A. Nein, nicht lauter Besänftigungsbriefe an die Gläubiger, sondern auch Artigkeitsschreiben an gute Leute, die in Zuschriften meine Bücher loben und um Freiexemplare bitten; tiefsinnige Sprüche für Autographensammler, Gedichte für Anthologien und Wohltätigkeitsalbums. Ferner Antworten auf briefliche Anfragen wißbegieriger Leser, in welchem Bergwinkel der »Waldschulmeister« spielte, wann und wo sich die Geschichte des »Gottsucher« zugetragen habe, wo man die »Dorfsünden« zu kaufen und den »Heimgarten« zu schenken kriege? – So vergeht der Vormittag.
V. Und nachmittags?
A. Macht man sich über die historischen Dramen hoffnungsvoller Gymnasiasten, über die lyrischen Gedichte feinbesaiteter Ladenschwengel, über die Novellen und Romane höher gebildeter Töchter usw., die mit dem Ersuchen geschickt worden sind, darüber ein »wenn auch noch so strenges Urteil« zu fällen und sie einer Zeitungsredaktion oder einem Verleger zu rekommandieren. So vergeht der Tag.
V. Um Gotteswillen, wann dichten Sie denn Ihre Novellen und Skizzen, denen man in den Blättern begegnet?
A. Beim An- und Auskleiden, auf der Eisenbahn, wenn ich Besuch habe oder öffentlichen Vorlesungen über Kunst und Literatur beiwohne, bei welchen man ungestört seinen eigenen Gedanken nachhängen kann.
V. Gut. Und von diesen Dorfgeschichten, Waldnovellen, Volksschilderungen und dergleichen wollen wir wieder eine neue Sammlung flott machen.

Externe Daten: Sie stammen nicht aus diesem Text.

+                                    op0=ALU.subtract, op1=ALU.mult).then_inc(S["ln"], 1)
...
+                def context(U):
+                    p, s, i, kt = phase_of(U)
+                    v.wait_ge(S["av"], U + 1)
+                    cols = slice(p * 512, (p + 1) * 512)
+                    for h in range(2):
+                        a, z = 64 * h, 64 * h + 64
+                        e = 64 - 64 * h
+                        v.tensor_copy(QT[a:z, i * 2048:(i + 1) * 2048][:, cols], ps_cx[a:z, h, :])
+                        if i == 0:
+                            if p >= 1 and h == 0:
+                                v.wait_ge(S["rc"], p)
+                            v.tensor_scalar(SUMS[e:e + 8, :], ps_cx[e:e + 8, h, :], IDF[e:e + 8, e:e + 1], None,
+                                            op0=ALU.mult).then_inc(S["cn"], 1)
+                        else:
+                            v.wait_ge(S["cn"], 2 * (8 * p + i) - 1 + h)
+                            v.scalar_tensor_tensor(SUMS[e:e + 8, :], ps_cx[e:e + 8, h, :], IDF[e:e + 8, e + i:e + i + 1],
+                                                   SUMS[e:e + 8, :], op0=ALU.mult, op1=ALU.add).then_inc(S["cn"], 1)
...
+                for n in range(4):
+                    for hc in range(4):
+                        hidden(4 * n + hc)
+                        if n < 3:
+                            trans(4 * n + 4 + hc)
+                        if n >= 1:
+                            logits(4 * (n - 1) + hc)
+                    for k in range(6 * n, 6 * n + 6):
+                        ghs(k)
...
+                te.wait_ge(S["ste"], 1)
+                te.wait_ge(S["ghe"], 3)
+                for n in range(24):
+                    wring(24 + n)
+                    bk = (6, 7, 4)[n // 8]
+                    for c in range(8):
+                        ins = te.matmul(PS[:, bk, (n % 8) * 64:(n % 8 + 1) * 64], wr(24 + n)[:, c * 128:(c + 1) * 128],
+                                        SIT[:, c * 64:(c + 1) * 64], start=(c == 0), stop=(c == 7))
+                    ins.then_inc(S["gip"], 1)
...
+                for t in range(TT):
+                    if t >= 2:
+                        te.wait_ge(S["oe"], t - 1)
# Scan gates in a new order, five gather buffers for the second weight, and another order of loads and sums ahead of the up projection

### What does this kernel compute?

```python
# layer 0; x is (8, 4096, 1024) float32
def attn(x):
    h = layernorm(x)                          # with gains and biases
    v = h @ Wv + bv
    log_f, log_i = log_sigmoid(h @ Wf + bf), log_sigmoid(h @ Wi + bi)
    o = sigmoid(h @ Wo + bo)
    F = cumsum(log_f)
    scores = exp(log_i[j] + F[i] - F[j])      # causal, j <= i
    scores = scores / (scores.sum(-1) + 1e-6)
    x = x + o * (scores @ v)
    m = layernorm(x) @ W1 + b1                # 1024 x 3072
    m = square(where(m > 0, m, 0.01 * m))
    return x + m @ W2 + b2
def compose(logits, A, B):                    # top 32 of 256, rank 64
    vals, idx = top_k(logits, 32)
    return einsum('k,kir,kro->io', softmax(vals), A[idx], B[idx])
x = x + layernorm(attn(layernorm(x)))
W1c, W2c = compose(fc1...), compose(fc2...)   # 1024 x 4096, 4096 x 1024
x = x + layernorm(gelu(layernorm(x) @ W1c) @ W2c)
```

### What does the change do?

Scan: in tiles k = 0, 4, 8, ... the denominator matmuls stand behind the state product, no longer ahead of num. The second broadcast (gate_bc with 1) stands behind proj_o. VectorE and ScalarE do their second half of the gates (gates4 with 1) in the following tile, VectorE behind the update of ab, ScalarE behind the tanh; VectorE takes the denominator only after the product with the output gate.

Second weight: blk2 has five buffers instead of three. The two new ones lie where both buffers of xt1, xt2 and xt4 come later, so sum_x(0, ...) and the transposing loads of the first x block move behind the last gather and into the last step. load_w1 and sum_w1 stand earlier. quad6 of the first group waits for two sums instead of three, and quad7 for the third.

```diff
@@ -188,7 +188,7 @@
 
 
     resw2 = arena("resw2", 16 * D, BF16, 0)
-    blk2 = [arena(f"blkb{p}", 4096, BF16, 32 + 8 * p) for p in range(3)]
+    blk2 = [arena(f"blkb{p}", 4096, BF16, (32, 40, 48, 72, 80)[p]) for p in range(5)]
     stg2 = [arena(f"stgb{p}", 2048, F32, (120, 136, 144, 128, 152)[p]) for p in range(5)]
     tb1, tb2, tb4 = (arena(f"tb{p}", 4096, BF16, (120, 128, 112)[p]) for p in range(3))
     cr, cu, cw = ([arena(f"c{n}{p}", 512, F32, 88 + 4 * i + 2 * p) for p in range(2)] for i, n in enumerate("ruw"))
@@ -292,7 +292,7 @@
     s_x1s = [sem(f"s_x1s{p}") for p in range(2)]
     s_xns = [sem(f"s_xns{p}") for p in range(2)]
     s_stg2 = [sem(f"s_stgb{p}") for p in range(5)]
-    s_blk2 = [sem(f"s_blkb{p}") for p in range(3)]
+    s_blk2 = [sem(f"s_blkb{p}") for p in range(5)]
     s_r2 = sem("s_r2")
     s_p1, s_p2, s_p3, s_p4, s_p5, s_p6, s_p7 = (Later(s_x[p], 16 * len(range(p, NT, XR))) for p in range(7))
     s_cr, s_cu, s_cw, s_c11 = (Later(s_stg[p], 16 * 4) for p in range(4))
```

A. Denken Sie an die Kritiker! Immer wieder Bauern und nichts als Bauern! Geben Sie acht, den Herren reißt endlich die Geduld!
V. So schreiben Sie einmal aus der Gesellschaft, aus der großen Welt.
A. Wollen Sie mich zugrunde richten? Wissen Sie nicht, daß man mir meine Dorfgeschichten nur verzeiht, weil es keine Stadtgeschichten sind? Wissen Sie nicht, daß die Rezensenten unruhig werden, so oft man einen Bauernburschen zu den Soldaten nimmt, oder ein hoffärtiges Dienstmädel aus einer Dorfgeschichte weg in die Stadt läuft – weil sie fürchten, daß der Autor diesen Leutchen nun geistig nicht mehr zu folgen vermöge!